**Task goal**
Your job is to set down the stretch of entries that opens with the line containing "scale = 1.0" and closes with the line containing "ej = jnp.einsum('bhnd,hd->bhn', Wh, a2)". Keep both end lines, copy each exactly, and add nothing.
%%
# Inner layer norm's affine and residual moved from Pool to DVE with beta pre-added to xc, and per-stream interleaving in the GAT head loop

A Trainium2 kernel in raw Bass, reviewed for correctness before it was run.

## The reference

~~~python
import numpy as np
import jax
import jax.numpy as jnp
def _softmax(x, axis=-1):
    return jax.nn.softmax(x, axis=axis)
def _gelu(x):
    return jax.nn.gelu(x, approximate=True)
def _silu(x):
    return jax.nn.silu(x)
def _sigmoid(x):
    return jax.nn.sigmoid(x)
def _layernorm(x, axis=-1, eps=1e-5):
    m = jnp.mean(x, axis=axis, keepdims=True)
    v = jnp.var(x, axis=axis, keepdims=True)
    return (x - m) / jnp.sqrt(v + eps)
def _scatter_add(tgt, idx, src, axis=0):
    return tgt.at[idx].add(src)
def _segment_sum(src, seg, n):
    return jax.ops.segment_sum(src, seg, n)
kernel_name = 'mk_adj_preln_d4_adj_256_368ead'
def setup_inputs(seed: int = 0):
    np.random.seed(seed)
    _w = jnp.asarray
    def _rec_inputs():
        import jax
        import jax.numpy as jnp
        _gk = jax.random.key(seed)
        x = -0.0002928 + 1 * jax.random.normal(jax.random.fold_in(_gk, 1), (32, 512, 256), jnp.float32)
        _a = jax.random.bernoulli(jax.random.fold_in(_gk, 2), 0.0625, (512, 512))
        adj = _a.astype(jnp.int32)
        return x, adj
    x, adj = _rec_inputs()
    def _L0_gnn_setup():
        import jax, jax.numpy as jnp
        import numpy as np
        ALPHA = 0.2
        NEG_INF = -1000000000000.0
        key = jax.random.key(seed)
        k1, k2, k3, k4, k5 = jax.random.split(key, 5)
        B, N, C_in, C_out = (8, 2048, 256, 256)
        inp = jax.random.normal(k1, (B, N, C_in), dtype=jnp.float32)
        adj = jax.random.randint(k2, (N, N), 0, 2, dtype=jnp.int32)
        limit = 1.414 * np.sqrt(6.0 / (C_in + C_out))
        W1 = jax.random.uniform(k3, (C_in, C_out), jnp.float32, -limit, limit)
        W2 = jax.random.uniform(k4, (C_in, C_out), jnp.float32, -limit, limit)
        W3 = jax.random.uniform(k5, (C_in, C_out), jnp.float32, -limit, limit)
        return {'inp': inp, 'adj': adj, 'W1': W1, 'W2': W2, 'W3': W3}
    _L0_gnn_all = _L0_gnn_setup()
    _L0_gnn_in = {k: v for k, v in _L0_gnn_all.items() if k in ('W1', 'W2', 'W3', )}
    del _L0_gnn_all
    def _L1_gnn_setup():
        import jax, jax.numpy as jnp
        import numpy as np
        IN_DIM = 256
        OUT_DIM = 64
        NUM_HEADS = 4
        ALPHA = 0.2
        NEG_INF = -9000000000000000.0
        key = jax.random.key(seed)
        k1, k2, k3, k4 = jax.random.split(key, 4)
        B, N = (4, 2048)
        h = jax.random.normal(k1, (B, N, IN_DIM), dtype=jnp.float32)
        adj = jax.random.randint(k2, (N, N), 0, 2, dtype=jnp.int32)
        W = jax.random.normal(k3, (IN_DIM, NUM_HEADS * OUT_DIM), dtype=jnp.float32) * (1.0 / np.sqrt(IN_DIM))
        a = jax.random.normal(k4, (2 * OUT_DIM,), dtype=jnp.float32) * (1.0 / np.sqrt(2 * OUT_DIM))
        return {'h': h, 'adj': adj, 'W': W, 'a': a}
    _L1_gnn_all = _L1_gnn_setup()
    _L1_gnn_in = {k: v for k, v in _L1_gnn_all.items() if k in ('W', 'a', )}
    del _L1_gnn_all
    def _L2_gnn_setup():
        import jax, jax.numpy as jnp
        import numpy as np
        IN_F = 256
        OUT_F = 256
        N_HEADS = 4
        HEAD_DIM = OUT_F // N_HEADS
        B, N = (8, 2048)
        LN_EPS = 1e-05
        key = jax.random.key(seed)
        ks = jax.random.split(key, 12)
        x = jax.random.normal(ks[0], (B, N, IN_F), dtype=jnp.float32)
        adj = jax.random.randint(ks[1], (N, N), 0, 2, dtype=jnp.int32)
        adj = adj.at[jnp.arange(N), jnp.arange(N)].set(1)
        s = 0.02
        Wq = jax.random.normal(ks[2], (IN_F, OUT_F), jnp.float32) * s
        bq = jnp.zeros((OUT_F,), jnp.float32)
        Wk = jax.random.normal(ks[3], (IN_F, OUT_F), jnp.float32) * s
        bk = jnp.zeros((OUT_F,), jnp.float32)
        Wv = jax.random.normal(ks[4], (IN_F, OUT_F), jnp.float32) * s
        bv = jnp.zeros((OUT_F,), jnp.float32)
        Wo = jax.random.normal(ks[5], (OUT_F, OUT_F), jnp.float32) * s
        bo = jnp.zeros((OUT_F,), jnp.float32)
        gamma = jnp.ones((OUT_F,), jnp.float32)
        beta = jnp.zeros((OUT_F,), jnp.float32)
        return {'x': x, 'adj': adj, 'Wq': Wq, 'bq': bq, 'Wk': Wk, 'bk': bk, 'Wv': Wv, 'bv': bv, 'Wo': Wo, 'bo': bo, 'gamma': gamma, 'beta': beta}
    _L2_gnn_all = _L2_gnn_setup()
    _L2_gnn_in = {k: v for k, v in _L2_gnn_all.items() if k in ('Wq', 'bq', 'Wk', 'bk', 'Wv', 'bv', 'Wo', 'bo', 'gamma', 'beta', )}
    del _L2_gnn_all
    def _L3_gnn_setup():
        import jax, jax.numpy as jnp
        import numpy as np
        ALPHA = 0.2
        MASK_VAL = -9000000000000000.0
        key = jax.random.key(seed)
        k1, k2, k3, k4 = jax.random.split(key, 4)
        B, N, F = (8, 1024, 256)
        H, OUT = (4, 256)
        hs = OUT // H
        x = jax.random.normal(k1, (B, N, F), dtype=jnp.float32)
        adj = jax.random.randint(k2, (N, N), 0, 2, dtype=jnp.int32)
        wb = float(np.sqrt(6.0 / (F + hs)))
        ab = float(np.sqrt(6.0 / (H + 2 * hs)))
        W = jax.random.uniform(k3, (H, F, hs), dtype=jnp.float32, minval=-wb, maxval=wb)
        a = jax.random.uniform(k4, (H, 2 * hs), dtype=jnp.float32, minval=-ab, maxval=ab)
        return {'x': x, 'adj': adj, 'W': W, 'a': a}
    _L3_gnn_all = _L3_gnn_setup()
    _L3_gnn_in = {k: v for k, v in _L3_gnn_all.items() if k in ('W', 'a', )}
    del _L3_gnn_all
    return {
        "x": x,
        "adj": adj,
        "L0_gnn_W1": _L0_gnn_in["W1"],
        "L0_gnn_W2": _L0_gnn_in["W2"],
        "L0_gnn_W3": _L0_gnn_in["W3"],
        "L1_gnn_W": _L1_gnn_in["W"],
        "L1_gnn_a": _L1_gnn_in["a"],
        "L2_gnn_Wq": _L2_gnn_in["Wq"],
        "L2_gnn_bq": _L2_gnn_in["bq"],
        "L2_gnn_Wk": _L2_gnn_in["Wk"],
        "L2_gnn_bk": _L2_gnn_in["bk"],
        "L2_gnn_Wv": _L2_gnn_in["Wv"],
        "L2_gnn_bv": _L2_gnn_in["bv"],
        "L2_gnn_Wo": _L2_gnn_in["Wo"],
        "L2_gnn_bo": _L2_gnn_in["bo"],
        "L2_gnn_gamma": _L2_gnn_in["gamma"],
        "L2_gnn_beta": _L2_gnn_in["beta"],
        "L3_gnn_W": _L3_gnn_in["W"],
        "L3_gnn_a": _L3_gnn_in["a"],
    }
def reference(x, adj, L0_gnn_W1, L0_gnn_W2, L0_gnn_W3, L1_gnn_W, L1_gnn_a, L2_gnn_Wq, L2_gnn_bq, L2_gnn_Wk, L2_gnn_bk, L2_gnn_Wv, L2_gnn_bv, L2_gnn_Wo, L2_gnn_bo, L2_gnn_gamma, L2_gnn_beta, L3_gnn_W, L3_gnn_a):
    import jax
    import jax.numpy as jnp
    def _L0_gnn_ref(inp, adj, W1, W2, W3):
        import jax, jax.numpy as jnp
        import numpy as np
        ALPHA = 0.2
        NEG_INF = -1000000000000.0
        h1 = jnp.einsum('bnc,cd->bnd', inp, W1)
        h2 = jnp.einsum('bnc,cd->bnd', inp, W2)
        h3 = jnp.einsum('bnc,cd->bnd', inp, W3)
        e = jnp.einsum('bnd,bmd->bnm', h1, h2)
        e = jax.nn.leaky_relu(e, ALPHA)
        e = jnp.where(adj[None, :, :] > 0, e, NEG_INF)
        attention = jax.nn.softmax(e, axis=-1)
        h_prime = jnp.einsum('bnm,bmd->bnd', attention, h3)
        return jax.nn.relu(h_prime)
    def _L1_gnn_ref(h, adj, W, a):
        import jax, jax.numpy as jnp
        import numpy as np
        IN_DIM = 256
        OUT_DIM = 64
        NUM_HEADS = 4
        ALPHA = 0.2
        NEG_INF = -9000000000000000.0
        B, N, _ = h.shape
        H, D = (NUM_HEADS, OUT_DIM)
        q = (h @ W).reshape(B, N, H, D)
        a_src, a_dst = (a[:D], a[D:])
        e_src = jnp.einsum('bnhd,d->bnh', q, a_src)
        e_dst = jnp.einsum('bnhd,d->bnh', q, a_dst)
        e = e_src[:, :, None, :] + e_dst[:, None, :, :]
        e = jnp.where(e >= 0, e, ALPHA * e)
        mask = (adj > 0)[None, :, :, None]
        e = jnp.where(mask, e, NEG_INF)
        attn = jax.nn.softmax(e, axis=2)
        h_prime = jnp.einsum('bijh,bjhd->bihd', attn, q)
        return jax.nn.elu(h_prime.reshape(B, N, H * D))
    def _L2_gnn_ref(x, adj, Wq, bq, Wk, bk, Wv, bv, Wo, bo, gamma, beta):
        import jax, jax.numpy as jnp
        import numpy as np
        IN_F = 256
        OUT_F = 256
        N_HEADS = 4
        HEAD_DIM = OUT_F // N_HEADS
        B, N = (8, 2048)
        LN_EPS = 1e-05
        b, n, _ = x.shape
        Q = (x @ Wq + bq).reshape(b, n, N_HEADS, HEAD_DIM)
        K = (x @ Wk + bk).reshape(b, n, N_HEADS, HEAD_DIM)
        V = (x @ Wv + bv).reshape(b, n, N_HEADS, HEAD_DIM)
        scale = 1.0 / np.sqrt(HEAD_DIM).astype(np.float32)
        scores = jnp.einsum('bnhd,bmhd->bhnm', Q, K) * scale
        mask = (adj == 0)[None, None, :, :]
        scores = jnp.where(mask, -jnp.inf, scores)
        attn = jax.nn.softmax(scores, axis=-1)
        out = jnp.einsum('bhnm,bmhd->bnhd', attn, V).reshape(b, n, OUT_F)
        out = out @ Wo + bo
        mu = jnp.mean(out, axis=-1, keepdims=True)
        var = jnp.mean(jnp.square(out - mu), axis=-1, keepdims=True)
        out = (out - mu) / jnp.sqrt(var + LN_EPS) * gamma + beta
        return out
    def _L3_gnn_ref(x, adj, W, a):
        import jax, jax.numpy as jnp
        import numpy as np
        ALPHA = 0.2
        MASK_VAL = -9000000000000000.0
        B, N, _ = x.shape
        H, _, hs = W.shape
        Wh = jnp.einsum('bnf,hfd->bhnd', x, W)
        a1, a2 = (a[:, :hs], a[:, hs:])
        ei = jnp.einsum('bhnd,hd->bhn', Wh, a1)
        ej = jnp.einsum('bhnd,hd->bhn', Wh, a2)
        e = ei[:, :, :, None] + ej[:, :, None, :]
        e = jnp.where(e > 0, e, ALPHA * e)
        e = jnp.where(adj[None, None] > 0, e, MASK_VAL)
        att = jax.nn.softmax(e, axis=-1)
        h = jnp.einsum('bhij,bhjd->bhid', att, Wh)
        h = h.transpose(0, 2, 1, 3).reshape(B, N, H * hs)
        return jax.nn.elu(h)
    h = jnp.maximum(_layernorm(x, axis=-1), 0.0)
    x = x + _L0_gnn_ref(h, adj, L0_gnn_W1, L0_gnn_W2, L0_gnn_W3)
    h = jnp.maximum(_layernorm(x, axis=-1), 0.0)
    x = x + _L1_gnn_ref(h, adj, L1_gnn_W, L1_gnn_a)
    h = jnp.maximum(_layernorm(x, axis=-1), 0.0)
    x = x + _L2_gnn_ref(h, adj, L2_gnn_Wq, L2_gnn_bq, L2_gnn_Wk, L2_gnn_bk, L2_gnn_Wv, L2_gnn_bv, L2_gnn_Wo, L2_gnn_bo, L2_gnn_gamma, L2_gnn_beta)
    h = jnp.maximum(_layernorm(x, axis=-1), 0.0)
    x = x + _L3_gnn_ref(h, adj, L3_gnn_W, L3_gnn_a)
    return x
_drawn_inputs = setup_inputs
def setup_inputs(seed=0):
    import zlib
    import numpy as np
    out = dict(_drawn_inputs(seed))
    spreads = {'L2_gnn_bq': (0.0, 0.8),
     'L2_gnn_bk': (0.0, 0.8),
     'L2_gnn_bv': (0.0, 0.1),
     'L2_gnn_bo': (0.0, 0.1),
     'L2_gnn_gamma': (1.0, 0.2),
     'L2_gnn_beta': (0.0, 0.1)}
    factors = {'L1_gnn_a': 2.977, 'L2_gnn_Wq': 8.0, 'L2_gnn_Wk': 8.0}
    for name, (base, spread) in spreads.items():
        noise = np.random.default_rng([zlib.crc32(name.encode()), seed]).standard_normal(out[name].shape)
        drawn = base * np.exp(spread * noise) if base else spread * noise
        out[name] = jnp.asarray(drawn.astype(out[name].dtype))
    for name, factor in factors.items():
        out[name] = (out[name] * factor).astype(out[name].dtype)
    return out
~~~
%%
%%
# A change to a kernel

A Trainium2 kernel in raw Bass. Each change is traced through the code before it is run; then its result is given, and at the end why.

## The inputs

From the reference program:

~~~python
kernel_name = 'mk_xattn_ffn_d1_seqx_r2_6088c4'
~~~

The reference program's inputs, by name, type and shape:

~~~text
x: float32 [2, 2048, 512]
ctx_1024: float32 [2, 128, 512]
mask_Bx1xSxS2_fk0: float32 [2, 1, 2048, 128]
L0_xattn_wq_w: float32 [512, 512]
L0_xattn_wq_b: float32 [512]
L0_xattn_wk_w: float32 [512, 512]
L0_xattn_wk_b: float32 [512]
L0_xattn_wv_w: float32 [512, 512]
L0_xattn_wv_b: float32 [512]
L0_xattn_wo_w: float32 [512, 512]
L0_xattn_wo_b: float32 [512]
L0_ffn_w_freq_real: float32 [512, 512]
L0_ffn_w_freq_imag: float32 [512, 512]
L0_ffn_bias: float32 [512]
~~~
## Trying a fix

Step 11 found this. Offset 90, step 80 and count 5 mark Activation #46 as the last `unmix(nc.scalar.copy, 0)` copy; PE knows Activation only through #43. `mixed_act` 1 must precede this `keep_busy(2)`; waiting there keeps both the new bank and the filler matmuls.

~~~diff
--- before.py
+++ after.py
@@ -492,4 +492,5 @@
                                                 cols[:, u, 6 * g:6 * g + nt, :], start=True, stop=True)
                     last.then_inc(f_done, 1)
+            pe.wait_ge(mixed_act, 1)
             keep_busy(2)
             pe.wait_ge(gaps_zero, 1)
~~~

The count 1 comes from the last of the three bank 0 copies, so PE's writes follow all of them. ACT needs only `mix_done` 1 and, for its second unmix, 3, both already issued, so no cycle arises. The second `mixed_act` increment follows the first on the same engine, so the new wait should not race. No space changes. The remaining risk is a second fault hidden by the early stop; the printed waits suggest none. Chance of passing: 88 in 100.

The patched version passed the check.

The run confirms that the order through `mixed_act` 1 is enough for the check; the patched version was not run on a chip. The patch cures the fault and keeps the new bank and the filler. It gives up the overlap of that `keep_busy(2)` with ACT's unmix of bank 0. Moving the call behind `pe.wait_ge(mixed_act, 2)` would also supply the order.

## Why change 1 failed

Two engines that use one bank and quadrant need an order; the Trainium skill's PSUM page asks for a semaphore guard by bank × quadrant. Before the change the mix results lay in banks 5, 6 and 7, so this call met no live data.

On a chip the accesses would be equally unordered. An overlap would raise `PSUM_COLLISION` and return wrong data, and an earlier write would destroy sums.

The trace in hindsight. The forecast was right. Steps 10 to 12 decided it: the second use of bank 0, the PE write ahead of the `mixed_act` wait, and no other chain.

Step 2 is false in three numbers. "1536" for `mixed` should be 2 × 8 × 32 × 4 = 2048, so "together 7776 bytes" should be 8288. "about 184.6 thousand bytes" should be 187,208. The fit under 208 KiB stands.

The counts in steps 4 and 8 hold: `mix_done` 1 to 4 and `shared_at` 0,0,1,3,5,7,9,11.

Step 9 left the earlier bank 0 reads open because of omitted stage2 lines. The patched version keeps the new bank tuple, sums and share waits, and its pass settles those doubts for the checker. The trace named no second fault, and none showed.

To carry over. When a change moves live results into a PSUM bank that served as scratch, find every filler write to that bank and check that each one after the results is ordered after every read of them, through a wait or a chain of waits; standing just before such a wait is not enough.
%%
**Exercise output**
        scale = 1.0 / np.sqrt(HEAD_DIM).astype(np.float32)
        scores = jnp.einsum('bnhd,bmhd->bhnm', Q, K) * scale
        mask = (adj == 0)[None, None, :, :]
        scores = jnp.where(mask, -jnp.inf, scores)
        attn = jax.nn.softmax(scores, axis=-1)
        out = jnp.einsum('bhnm,bmhd->bnhd', attn, V).reshape(b, n, OUT_F)
        out = out @ Wo + bo
        mu = jnp.mean(out, axis=-1, keepdims=True)
        var = jnp.mean(jnp.square(out - mu), axis=-1, keepdims=True)
        out = (out - mu) / jnp.sqrt(var + LN_EPS) * gamma + beta
        return out
    def _L3_gnn_ref(x, adj, W, a):
        import jax, jax.numpy as jnp
        import numpy as np
        ALPHA = 0.2
        MASK_VAL = -9000000000000000.0
        B, N, _ = x.shape
        H, _, hs = W.shape
        Wh = jnp.einsum('bnf,hfd->bhnd', x, W)
        a1, a2 = (a[:, :hs], a[:, hs:])
        ei = jnp.einsum('bhnd,hd->bhn', Wh, a1)
        ej = jnp.einsum('bhnd,hd->bhn', Wh, a2)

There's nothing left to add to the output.